Bad Oldesloe – Am 15. Januar soll der „Belastungstest“ im Bad Oldesloer Travebad wiederholt werden. Nachdem der erste Anlauf für den Belastungstest am 02.12.2017 trotz freiem Eintritt etc. leider wegen zu geringer Besucheranzahl abgebrochen werden musste, wird der Test nun am Montag wiederholt.

Um die erforderliche Anzahl an Badegästen nunmehr sicher zu stellen, haben die Bad Oldesloer Schulen den Stadtwerken ihre Unterstützung zugesagt. „Kosten entstehen den Schulen beziehungsweise den Schülerinnen und Schülern hierfür nicht“, heißt es von Seiten der VSG.

Für die Badesicherheit während des Belastungstests sorgen die qualifizierten Aufsichtskräfte der Vereinigten Stadtwerke.

Doch warum überhaupt ein Belastungstest? Da die im Travebad installierten Membranfilter für die Badewasseraufbereitung noch nicht in der betreffenden DIN-Norm erwähnt werden, müssen sie ihre Gleichwertigkeit mit den konventionellen Filteranlagen unter Beweis stellen. Dieses erfolgt mit sogenannten Belastungstests, bei denen die Badewasseraufbereitung während des Betriebes und der Anwesenheit einer Mindestzahl an Badegästen „auf Herz und Nieren“ gecheckt wird.

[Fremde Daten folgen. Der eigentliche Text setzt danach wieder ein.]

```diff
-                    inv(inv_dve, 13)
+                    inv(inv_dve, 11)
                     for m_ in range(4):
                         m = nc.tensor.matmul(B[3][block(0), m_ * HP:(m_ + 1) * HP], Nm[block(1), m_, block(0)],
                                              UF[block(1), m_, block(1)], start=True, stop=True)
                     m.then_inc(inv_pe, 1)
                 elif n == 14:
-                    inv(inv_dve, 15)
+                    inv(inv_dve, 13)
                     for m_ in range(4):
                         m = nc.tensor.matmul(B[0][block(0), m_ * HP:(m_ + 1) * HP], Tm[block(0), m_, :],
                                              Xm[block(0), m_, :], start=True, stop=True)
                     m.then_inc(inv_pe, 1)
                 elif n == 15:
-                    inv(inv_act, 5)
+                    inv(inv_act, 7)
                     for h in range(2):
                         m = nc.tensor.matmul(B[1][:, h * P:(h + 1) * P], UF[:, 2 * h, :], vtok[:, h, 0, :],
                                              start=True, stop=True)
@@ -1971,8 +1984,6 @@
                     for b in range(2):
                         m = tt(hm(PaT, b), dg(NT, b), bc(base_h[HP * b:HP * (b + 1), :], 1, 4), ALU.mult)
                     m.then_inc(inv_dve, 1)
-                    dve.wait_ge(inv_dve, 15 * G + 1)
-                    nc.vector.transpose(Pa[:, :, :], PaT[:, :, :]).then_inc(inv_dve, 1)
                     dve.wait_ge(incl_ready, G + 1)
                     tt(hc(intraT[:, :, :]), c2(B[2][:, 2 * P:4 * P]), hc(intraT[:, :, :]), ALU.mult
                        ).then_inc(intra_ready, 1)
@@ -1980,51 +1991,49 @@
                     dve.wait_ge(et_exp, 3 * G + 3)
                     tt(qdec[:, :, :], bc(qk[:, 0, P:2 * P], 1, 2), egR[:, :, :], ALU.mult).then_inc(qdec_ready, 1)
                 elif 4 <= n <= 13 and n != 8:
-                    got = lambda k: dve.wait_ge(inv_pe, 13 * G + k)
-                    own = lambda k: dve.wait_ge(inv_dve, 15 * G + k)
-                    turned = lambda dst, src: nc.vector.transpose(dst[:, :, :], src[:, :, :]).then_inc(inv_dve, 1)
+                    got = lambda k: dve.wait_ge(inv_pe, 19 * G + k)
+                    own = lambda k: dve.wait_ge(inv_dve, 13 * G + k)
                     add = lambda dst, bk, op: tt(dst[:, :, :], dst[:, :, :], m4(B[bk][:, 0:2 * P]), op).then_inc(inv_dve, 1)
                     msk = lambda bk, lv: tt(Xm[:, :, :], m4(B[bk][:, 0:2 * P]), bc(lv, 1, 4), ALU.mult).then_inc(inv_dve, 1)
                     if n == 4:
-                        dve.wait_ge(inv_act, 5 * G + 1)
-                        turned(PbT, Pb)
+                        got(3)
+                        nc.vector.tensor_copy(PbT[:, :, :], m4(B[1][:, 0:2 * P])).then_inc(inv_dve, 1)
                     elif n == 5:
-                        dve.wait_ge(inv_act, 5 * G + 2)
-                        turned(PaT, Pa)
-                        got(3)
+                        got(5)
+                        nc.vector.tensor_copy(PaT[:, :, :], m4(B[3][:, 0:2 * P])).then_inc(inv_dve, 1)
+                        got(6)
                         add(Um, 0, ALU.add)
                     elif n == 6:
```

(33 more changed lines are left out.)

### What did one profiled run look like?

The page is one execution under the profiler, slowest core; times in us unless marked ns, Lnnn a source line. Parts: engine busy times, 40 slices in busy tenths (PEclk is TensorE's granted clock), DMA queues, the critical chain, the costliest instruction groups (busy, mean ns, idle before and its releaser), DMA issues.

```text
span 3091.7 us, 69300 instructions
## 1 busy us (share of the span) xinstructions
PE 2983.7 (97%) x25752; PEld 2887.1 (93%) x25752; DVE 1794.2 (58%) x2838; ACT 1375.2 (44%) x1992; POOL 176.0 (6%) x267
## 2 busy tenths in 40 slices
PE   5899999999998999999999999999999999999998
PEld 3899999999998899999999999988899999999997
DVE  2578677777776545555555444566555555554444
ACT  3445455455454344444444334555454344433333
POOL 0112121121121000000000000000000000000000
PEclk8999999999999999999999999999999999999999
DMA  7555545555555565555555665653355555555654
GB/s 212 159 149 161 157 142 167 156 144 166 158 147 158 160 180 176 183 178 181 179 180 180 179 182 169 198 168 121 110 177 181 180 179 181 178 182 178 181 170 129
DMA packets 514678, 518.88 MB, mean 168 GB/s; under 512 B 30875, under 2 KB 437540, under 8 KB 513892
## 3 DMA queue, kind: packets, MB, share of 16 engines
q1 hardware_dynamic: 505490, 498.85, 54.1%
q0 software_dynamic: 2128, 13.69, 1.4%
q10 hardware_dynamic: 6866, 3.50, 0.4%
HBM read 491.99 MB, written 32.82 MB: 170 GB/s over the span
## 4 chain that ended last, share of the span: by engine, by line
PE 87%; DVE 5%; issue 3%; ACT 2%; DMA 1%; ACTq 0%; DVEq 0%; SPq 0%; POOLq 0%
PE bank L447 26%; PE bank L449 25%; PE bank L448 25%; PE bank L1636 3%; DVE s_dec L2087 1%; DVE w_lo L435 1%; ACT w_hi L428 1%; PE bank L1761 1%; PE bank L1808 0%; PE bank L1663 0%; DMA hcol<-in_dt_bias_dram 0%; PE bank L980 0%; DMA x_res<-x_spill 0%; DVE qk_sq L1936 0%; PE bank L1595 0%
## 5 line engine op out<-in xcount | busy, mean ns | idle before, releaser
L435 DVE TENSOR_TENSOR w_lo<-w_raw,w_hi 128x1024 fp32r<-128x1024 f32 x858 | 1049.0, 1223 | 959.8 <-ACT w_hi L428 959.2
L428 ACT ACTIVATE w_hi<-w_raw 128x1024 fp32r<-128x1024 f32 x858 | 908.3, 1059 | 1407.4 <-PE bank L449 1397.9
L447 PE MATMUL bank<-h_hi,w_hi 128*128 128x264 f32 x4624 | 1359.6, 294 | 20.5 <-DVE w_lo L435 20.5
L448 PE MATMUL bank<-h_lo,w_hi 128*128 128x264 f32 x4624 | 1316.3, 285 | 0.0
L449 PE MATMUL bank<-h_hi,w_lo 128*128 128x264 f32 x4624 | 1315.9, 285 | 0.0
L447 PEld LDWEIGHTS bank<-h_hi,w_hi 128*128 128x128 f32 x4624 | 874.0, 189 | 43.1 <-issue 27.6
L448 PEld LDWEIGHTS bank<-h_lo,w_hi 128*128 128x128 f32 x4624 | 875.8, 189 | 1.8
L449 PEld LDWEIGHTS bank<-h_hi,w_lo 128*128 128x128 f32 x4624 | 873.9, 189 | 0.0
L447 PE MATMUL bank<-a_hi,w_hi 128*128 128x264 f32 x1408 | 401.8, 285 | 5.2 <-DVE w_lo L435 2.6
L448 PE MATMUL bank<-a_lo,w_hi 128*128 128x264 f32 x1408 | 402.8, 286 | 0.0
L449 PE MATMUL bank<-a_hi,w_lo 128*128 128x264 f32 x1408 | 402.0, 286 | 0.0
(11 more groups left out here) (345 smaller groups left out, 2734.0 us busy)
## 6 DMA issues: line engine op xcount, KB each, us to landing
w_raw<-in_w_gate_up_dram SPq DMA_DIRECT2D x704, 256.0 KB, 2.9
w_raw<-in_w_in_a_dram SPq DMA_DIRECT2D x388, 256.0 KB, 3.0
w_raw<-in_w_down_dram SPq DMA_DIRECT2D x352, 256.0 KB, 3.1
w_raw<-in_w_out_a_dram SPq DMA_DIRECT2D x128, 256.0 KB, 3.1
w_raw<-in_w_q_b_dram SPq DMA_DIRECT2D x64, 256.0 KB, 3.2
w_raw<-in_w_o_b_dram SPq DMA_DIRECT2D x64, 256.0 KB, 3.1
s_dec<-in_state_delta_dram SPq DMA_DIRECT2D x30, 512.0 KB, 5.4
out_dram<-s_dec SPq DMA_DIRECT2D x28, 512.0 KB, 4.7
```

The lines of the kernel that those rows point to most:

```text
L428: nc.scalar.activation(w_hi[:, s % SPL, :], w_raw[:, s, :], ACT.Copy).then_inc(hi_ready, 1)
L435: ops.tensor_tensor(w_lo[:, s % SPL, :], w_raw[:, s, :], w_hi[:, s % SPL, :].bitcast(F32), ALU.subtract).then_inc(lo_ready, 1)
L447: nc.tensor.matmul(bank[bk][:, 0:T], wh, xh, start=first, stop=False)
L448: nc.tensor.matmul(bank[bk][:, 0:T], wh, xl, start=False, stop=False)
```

Die innovative Filtertechnik wurde für das Travebad ausgewählt, da konventionelle Filter mit ihrer Baugröße keinen Platz im relativ niedrigen Technikkeller des Hallenbades gefunden hätten.

Der erste Belastungstest fand bereits im Januar 2014 statt. Das erfolgreiche Bestehen des Tests war eine der Voraussetzungen für die Wiedereröffnung des Travebads nach der fast dreijährigen Umbauzeit. In der Baugenehmigung aus dem Jahr 2011 wurde jedoch festgelegt, dass ein zweiter Belastungstest drei bis vier Jahre nach Wiedereröffnung des Bades durchgeführt werden soll. „Dieses muss nunmehr erfolgen, obwohl die Badewasserqualität in den Becken des Travebads seit Anbeginn einwandfrei ist und dieses auch laufend durch unabhängige Labore bestätigt wird“, so die VSG. 

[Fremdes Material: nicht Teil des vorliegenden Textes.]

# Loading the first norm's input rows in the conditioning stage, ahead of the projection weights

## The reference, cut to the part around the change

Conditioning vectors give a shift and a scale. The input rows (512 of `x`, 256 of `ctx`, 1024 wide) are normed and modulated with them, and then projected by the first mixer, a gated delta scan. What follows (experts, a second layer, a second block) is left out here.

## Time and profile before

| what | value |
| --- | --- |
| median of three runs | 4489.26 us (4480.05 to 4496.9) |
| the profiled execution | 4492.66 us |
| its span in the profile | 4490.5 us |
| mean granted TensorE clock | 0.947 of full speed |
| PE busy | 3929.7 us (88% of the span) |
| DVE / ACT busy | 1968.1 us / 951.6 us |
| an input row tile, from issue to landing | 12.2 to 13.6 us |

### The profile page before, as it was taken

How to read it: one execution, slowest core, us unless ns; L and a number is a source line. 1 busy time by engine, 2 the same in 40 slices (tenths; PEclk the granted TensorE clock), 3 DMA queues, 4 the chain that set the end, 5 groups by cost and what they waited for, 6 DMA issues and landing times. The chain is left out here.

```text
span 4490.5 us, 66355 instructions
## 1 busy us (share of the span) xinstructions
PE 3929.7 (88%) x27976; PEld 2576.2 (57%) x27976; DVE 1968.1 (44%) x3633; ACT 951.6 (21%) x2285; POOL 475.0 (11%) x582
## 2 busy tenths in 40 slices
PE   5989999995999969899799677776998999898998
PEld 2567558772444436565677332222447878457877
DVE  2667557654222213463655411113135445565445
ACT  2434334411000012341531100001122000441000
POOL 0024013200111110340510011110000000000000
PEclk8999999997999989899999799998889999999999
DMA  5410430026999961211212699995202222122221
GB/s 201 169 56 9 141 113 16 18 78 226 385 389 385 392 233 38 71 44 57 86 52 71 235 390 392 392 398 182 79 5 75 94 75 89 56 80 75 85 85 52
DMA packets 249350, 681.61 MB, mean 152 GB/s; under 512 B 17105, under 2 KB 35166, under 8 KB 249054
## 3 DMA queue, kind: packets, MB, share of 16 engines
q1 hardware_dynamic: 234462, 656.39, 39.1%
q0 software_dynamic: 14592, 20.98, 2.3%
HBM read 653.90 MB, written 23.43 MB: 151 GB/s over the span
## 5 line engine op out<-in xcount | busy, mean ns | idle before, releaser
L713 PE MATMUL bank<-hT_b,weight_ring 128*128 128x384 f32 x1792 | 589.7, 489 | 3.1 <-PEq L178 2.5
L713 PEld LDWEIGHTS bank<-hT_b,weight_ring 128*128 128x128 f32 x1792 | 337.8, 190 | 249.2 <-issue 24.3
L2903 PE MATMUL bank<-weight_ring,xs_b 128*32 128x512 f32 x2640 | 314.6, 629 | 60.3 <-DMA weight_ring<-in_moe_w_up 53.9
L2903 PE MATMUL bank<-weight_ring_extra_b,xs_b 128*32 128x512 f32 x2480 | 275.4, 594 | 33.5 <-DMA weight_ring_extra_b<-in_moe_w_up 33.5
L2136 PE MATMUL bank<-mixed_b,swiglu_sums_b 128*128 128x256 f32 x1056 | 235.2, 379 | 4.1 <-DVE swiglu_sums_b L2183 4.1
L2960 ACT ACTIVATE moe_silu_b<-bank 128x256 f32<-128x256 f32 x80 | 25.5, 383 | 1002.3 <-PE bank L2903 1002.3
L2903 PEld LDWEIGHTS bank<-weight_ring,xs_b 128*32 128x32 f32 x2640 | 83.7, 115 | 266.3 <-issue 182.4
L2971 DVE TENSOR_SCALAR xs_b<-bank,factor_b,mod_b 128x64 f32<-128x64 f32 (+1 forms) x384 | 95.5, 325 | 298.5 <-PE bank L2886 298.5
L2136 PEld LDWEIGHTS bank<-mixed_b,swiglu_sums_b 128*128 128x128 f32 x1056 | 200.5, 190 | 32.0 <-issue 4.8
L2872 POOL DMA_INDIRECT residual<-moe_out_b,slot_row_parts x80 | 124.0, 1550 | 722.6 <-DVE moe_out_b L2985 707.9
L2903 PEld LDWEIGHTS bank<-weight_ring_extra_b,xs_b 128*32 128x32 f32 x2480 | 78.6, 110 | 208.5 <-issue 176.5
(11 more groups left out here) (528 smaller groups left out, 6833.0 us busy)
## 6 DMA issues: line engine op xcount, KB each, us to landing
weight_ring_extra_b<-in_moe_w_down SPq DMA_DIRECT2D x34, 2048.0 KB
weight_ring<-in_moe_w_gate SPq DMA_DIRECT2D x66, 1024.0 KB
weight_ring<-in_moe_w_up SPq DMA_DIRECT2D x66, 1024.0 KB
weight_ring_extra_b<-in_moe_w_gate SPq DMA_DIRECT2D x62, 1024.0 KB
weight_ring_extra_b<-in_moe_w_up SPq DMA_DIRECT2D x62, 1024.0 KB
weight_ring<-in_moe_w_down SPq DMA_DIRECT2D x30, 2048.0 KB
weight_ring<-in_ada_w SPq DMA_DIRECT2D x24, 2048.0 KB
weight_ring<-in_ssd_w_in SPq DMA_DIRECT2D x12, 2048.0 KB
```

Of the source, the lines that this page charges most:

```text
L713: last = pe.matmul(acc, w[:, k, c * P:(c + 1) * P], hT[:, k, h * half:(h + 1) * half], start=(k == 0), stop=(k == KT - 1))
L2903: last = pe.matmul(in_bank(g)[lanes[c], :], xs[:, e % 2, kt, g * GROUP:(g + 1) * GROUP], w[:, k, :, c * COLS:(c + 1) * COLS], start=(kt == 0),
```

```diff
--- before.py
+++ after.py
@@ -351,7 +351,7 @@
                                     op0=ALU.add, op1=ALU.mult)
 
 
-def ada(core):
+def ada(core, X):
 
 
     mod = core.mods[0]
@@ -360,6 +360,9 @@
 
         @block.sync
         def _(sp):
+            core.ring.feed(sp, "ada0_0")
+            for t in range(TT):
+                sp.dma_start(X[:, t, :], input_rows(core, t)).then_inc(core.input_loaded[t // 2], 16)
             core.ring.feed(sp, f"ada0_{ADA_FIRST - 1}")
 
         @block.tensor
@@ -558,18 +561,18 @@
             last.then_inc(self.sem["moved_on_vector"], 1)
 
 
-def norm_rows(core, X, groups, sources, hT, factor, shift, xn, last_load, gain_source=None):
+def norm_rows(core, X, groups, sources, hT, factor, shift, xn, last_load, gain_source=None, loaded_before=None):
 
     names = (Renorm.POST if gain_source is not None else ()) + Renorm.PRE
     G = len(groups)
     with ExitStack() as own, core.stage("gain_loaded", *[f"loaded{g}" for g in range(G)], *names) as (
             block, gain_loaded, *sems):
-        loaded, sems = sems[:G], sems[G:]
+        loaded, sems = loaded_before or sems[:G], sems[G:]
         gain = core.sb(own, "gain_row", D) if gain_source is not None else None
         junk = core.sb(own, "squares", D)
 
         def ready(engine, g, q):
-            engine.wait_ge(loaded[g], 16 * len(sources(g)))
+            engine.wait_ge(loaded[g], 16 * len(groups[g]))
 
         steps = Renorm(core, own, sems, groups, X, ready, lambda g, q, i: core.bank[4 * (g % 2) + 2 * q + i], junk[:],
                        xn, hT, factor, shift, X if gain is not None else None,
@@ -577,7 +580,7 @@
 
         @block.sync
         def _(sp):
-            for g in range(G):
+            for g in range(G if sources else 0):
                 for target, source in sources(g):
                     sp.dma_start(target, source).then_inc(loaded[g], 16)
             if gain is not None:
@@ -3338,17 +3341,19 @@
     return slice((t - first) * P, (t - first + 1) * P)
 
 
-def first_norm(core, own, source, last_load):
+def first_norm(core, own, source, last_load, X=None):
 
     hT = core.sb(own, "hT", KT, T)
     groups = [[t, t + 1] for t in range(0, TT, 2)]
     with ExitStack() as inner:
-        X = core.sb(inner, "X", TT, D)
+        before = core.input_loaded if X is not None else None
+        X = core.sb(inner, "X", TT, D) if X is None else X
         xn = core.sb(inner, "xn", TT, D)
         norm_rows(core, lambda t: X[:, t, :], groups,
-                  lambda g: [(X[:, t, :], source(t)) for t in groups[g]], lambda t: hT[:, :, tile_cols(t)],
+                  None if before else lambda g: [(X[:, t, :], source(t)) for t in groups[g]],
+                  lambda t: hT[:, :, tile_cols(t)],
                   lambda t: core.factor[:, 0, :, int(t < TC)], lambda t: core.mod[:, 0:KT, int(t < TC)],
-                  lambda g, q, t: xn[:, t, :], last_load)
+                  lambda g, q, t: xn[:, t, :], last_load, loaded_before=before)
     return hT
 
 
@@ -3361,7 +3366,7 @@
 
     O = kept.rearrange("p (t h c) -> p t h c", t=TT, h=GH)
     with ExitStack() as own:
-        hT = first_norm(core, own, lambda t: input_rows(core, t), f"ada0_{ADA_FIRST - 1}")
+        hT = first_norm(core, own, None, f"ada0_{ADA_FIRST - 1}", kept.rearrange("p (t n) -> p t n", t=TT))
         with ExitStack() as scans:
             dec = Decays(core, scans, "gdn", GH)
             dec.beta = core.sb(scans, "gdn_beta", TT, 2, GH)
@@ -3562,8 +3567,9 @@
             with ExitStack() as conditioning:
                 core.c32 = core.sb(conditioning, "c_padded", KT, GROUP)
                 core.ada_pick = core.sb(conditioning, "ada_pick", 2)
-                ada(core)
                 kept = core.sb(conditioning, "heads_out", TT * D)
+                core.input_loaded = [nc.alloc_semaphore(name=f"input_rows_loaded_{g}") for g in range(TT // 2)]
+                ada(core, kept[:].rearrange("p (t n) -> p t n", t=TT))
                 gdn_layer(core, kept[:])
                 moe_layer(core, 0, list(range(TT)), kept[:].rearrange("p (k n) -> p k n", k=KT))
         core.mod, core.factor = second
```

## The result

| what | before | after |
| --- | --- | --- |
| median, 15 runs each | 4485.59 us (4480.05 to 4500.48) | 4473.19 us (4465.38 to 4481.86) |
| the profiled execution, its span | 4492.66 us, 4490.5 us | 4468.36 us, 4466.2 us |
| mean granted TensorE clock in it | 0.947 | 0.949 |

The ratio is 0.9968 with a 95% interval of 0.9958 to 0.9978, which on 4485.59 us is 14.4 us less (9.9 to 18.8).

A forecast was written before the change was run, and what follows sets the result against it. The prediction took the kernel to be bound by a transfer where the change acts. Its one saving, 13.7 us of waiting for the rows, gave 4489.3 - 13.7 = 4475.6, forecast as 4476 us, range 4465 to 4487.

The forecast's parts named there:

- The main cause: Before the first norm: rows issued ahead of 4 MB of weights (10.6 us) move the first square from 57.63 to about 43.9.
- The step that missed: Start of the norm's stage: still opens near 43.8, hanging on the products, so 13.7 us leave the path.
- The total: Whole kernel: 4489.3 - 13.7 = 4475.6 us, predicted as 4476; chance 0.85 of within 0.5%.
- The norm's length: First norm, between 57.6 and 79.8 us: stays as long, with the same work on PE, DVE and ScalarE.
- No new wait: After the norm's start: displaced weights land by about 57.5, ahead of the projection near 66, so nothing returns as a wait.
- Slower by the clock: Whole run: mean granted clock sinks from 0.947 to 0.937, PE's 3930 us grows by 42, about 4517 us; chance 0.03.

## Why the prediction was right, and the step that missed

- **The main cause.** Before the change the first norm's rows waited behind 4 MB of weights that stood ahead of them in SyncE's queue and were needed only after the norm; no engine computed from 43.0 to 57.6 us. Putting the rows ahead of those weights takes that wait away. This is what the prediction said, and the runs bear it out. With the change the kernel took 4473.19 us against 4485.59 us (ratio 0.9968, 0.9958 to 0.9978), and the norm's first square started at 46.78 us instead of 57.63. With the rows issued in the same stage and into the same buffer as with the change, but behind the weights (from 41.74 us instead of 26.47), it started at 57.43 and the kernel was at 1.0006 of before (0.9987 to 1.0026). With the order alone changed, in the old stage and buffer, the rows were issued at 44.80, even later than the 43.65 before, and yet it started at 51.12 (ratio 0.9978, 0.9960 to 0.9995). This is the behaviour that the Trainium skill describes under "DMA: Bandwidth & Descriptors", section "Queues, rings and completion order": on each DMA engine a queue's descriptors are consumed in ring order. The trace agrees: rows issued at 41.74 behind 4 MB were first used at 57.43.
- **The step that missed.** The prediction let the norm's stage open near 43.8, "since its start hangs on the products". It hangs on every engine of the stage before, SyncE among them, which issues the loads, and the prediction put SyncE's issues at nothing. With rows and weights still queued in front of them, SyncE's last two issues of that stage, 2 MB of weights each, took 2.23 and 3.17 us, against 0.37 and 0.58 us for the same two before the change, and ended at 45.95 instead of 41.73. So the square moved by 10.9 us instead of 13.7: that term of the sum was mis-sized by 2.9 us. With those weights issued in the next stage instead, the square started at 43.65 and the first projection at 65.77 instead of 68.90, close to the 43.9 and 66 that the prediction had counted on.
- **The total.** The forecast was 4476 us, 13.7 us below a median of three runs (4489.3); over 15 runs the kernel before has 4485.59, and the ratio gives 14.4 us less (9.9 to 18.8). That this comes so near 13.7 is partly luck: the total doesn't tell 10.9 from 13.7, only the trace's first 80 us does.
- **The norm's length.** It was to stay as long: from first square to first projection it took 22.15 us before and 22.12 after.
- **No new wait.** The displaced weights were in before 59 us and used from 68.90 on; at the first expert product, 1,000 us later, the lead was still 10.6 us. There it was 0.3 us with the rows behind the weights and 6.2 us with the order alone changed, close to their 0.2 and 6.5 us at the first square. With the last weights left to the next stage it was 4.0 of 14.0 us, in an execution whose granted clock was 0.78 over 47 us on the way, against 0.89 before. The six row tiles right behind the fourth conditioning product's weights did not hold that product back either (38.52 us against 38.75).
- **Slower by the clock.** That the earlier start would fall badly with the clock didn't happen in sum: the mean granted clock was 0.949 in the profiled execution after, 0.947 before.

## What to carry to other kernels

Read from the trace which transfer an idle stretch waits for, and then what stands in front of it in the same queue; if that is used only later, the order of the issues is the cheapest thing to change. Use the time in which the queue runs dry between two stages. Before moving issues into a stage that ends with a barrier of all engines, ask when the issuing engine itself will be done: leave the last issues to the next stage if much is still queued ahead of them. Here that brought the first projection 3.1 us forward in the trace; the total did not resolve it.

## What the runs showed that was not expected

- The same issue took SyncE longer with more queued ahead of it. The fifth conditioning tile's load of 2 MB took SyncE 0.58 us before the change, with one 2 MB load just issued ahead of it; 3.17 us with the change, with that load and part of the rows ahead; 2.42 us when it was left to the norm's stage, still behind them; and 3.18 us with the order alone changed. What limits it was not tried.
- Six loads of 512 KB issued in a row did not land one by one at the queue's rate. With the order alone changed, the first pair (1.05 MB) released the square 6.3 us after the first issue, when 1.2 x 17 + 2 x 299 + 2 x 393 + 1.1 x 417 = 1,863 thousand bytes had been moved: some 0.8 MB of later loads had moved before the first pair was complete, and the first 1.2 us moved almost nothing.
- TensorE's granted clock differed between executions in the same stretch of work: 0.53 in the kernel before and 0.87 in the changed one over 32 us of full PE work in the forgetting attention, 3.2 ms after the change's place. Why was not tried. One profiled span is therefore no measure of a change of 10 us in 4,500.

„Es besteht also für die Nutzerinnen und Nutzer des Travebads keinerlei Anlass zur Besorgnis, dieses gilt auch für die Qualität des Duschwassers. Der Belastungstest dient der Dokumentation, dass die Badewasseraufbereitung auch unter hoher Belastung in der Lage ist, eine einwandfreie Wasserqualität in den Becken zu liefern“, betonen die Vereinigten Stadtwerke.

Während in den Becken also „das Leben tobt“, wird parallel die Leistungsfähigkeit der Wassertechnik von Hygieneexperten des Universitätsklinikums Schleswig-Holstein nachgewiesen. Dafür wird eine Vielzahl von Proben aus den Schwimmbecken gezogen und direkt vor Ort oder im Labor des Kieler Hygieneinstituts untersucht.

„Die Stadtwerke bedanken sich bei allen Teilnehmenden für die Unterstützung bei der Durchführung des Belastungstests“, heißt es.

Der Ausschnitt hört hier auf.